駆け寄ってきたエイドに強く抱きしめられ、四季は少し身じろいだ。

「くるし、い」

「ご、ごめん!……そっか。イタルゴでの唯一の生還者、君だったのか」

四季は無言で頷いた。アクトの裏切りについては、ずっと黙っておくつもりだった。あのあと、日が沈みもう一度日が昇った時に、全てを倒し終えた四季は、現れたアクトによって基地に戻された。そこで見たものは…影も形もない基地に、ぐちゃぐちゃの死体。魔物なのか、人なのか何もわからない。

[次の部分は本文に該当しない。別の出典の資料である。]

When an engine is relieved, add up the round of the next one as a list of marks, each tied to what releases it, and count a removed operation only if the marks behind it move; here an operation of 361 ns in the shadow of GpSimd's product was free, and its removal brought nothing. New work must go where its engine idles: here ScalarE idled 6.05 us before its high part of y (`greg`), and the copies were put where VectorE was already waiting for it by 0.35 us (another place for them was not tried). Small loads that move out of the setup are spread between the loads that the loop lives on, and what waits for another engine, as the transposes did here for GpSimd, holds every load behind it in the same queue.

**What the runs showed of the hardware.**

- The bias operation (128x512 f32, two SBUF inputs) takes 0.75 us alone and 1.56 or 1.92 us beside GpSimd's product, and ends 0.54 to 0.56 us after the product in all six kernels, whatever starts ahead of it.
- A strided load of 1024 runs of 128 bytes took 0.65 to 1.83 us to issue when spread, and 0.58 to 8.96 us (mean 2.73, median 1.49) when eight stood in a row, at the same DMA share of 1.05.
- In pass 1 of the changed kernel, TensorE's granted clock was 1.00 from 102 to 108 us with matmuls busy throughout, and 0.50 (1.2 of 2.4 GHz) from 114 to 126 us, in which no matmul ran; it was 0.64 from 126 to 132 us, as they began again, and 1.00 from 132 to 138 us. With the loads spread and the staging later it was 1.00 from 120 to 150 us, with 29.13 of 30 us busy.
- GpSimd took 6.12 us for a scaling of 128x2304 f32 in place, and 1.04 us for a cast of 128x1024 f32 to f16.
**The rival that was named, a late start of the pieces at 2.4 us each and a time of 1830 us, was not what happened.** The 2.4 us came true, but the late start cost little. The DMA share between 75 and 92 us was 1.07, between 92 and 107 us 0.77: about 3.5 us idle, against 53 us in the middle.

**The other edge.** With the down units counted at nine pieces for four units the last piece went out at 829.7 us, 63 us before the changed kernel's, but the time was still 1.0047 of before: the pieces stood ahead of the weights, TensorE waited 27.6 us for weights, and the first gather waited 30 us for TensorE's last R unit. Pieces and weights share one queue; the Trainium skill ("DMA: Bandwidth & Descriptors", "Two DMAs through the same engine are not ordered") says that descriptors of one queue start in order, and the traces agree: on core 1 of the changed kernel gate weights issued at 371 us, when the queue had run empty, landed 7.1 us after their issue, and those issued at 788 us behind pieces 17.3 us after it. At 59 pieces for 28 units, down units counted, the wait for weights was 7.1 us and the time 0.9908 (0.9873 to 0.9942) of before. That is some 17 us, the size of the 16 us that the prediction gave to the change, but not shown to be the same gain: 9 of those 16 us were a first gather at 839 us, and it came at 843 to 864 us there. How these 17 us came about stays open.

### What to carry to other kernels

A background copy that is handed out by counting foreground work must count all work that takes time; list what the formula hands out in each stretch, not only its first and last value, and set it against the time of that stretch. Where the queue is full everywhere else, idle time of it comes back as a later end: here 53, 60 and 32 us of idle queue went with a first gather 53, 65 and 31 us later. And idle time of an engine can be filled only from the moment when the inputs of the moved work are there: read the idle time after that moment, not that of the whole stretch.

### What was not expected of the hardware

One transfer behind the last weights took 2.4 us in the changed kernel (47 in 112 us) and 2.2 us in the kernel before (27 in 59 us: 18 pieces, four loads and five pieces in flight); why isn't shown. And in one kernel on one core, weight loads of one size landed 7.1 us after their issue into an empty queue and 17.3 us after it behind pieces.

『君は幸か不幸か、生き延びてしまった。……殺していい?」

『………いきてかえると、やくそくした。エイドと』

『ふぅん』

『アクト、は。かえらない?』

『帰るわけないだろう。……ああでも、このことは君しか知らないから、帰っても問題ないかもね』

『……じぶんに、は。すなおに、なるほうがいいって。かぞくがいってた』

『…。元気でやれよ。おまえの剣は本物だ』

『アク、ト。あなたも』


その後、定期連絡が来ないと気づいた本部が様子を見に来て、崩れた基地と四季を見つけ回収した、ということだ。しかし四季は一年を過ごすと言い張り聞かず、仕方なく小屋を急ピッチで建てた。そこで四季は一年を全うしたのだ。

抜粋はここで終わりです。